[WHAT IS REQUIRED]: Report every line of the entries that contains the word "xcount".

[DATA SECTION]:
.....
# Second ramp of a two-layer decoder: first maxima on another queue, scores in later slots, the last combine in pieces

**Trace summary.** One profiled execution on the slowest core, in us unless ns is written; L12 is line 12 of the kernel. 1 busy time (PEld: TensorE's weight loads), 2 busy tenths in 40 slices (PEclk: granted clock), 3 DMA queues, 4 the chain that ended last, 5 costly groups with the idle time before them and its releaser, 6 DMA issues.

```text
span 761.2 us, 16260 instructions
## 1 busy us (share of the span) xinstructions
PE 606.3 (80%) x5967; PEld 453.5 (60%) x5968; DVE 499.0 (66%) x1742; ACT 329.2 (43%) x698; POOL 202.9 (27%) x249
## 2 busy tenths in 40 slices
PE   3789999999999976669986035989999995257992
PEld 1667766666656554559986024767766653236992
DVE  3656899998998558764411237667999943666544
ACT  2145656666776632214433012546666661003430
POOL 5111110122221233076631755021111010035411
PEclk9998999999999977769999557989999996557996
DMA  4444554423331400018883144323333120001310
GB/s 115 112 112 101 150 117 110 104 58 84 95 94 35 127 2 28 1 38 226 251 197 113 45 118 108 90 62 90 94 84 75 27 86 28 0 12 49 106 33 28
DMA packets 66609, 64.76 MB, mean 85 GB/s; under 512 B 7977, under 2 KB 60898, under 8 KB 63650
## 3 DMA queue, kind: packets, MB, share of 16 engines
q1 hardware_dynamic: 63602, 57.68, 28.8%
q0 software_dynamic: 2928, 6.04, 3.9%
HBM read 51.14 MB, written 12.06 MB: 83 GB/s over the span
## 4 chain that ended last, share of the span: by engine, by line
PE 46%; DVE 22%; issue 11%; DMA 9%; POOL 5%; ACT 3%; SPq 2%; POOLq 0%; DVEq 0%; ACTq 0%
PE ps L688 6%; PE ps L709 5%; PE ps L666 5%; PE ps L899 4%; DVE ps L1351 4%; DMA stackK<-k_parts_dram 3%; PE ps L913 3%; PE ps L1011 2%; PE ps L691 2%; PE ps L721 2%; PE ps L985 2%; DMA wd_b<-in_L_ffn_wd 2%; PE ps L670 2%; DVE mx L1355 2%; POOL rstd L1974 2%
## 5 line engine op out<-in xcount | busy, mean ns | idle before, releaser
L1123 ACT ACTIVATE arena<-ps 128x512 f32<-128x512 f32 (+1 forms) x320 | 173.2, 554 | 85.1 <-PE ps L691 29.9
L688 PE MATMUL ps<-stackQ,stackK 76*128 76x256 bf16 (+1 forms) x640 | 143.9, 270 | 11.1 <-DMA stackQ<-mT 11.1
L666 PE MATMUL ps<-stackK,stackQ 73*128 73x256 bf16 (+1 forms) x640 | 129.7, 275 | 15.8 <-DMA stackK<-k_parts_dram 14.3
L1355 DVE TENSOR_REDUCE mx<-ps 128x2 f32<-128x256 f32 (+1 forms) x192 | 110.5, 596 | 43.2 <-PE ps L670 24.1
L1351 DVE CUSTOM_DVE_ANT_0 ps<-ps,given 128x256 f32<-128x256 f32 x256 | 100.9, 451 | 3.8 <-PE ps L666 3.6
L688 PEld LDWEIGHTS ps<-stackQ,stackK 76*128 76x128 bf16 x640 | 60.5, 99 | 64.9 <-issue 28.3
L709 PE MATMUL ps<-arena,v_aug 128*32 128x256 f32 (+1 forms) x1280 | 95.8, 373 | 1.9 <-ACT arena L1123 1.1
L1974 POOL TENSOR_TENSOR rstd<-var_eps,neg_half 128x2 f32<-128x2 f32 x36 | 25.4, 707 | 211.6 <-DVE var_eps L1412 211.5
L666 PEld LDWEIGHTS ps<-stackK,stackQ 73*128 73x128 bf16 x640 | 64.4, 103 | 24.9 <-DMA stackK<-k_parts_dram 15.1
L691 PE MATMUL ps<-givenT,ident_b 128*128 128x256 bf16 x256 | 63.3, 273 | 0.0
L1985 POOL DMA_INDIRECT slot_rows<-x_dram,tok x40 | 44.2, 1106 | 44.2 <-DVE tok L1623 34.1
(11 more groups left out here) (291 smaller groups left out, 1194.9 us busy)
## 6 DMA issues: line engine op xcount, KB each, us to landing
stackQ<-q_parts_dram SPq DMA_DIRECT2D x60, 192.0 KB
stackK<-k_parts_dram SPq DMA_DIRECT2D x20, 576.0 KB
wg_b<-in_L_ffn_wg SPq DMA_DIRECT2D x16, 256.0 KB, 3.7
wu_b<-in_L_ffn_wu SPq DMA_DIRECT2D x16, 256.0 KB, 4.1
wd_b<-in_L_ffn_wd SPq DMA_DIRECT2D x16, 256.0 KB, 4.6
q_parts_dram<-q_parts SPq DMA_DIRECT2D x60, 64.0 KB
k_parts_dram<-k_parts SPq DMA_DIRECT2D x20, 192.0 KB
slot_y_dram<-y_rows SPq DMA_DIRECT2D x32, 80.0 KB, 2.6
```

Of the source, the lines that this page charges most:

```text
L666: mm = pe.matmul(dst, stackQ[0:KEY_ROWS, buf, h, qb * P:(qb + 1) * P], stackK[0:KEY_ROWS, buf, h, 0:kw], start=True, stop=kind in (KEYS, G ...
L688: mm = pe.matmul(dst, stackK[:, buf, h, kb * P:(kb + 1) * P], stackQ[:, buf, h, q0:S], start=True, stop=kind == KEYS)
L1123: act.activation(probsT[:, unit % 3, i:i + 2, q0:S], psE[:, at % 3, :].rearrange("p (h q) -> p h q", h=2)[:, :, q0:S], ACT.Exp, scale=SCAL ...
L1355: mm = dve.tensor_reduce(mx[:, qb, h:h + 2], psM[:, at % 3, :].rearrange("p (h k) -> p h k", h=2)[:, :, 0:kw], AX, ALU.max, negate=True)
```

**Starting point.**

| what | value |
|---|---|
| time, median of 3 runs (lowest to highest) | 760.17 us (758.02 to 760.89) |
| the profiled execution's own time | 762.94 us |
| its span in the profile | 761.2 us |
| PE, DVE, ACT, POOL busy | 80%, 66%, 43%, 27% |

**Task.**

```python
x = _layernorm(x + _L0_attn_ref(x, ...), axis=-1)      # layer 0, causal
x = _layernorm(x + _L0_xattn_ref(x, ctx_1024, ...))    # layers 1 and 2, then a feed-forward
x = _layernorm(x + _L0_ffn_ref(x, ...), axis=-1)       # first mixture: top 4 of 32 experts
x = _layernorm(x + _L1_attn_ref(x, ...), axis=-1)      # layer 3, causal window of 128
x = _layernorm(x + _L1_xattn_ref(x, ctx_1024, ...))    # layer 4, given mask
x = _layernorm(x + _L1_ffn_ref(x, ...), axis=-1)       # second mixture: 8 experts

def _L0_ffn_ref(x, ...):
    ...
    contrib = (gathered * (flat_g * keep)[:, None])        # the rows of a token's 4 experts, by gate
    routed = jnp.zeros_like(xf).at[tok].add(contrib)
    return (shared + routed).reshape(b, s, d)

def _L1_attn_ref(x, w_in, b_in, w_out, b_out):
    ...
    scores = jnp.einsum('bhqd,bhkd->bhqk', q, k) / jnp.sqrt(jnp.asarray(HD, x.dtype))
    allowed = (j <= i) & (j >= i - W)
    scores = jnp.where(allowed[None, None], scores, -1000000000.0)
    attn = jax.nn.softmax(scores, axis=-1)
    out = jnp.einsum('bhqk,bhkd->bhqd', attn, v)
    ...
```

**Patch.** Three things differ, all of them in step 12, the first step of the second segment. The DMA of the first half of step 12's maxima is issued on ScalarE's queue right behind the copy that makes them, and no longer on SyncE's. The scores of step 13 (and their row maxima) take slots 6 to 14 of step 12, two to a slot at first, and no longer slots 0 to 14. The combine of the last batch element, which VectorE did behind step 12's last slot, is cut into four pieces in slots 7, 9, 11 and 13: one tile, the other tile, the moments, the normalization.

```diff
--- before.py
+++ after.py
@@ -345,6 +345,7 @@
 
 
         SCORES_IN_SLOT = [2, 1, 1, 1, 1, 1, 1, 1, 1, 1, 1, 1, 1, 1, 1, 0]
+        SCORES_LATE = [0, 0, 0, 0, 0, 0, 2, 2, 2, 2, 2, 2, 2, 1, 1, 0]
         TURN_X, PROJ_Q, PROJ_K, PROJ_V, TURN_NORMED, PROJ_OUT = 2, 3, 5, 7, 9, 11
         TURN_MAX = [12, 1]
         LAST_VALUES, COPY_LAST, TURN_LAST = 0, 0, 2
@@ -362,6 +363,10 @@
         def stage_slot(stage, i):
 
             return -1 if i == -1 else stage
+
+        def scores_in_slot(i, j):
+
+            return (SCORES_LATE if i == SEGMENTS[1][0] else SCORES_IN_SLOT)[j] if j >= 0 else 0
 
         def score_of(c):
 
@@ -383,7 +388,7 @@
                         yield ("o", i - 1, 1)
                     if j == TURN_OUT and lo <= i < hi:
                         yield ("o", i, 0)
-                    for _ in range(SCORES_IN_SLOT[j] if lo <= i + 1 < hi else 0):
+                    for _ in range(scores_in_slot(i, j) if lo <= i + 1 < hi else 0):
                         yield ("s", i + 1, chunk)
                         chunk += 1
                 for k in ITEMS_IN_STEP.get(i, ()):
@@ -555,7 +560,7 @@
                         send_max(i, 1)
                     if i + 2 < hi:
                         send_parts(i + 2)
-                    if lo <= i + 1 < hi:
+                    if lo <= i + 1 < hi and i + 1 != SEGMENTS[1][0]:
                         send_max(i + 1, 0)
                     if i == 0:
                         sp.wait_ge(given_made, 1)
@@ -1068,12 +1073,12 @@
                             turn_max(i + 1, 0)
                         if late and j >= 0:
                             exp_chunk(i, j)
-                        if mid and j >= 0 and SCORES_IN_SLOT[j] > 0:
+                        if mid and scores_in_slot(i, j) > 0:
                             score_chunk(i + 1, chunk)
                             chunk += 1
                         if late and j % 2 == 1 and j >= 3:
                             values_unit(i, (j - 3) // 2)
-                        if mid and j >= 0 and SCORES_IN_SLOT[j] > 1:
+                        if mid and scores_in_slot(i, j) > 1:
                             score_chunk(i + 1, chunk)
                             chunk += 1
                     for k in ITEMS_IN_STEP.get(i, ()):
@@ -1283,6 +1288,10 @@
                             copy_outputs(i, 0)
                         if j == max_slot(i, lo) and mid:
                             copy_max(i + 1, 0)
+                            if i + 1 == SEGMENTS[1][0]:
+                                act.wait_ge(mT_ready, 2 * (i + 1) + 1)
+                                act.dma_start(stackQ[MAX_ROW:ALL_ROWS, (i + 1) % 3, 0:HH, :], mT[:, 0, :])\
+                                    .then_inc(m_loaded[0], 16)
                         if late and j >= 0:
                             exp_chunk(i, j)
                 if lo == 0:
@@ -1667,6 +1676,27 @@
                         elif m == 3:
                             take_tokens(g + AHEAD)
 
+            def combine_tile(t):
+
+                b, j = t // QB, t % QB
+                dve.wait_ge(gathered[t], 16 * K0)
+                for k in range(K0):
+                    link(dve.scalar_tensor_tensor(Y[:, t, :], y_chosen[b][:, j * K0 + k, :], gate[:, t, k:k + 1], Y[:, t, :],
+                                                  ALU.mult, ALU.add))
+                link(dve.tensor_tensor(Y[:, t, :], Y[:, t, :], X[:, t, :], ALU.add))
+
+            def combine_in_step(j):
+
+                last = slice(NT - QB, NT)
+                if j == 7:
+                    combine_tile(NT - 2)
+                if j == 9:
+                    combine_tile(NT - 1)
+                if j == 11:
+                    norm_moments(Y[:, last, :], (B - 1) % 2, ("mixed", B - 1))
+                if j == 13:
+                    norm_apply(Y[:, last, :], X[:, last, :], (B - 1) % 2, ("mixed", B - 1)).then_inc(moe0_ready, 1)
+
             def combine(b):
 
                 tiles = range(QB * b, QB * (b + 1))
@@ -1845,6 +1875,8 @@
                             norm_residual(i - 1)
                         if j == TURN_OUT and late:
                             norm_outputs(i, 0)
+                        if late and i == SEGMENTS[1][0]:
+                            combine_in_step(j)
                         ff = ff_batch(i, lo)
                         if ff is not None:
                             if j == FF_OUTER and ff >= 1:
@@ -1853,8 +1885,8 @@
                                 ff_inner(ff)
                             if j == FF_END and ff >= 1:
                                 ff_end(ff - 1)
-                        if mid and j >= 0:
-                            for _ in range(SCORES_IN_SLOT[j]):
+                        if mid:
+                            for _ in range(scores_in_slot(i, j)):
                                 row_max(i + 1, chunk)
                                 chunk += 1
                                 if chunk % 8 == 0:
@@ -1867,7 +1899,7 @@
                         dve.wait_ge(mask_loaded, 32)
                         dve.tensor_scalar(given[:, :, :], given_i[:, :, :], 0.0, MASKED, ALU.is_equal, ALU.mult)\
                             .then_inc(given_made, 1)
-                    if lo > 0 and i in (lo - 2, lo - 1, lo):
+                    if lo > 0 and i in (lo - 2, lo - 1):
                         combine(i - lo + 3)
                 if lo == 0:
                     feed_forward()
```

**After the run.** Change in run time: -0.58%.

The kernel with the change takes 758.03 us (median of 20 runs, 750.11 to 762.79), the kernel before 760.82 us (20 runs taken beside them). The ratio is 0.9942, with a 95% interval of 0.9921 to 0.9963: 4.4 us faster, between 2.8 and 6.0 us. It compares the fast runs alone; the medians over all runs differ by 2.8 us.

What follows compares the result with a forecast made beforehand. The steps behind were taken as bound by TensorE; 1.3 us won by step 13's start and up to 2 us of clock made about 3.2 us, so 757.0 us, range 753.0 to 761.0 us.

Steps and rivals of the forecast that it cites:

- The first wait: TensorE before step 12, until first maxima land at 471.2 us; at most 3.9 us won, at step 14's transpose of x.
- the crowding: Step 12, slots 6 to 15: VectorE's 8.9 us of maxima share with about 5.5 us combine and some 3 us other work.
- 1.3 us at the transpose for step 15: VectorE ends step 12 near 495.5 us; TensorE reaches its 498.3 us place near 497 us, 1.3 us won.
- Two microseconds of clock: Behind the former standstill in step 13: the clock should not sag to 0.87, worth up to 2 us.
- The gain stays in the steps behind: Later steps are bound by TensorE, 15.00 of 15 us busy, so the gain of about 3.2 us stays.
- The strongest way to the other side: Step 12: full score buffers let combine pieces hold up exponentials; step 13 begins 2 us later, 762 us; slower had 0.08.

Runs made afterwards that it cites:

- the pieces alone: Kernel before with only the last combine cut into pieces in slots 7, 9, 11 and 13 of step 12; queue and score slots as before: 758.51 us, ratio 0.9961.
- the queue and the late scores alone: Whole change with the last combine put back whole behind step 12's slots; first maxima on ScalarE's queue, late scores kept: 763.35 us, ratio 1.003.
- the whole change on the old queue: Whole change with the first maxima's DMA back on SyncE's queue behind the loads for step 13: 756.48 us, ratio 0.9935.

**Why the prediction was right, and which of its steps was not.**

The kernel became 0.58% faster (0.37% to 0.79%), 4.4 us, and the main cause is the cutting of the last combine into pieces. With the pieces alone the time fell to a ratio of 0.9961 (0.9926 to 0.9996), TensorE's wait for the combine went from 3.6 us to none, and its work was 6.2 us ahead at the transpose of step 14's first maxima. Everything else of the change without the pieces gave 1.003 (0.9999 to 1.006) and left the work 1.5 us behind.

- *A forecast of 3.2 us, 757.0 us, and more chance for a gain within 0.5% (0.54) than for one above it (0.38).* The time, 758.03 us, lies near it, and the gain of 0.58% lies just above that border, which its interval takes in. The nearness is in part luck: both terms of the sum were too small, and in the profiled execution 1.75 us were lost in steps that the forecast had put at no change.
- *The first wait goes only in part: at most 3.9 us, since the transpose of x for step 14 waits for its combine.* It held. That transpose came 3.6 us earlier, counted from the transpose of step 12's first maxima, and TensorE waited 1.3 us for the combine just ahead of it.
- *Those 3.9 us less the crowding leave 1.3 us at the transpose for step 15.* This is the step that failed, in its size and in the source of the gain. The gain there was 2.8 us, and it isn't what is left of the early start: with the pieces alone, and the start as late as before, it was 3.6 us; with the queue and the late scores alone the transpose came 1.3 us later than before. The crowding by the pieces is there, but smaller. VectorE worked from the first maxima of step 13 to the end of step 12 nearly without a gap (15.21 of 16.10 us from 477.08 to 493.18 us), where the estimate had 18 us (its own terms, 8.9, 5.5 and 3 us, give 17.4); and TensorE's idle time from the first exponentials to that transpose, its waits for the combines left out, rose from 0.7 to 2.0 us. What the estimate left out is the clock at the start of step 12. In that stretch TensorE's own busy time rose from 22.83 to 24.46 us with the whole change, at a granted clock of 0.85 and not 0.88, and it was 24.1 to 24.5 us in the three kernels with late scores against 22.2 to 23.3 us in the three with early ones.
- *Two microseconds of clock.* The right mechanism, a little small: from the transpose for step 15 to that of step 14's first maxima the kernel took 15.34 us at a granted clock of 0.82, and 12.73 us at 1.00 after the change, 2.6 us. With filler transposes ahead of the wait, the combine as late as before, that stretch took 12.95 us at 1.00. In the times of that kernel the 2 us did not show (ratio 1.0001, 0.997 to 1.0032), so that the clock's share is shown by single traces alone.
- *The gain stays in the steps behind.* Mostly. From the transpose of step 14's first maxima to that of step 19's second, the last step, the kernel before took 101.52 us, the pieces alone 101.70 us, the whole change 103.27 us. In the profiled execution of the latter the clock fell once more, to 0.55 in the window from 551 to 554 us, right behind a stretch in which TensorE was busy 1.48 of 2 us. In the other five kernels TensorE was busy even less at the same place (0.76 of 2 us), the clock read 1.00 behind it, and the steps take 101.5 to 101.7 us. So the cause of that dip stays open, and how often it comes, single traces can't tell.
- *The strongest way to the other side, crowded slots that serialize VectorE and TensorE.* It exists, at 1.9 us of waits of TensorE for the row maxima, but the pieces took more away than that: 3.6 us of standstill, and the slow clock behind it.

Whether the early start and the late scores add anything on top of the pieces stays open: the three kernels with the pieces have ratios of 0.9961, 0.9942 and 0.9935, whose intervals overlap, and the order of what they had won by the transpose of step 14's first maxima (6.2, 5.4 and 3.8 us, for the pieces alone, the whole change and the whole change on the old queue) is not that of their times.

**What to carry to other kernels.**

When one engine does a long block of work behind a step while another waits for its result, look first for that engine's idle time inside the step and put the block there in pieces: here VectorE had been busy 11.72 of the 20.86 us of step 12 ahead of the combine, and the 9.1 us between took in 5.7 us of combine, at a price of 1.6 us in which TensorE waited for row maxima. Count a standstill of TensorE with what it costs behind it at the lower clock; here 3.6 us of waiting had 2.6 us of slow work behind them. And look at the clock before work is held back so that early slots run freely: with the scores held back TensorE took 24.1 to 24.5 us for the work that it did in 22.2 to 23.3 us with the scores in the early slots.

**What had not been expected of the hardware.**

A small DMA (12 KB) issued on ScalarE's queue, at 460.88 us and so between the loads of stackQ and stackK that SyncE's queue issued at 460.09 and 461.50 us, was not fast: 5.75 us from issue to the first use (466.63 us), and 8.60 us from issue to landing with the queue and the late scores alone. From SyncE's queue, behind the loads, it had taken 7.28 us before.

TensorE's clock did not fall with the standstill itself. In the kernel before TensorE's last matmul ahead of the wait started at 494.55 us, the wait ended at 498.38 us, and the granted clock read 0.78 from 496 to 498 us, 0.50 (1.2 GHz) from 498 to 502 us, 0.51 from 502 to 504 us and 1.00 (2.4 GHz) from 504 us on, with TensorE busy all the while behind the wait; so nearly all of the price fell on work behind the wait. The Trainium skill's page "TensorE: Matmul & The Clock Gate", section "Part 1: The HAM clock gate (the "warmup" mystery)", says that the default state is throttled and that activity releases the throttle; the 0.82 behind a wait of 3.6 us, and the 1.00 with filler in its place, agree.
.....
[ANSWER BOX]:
## 5 line engine op out<-in xcount | busy, mean ns | idle before, releaser
## 6 DMA issues: line engine op xcount, KB each, us to landing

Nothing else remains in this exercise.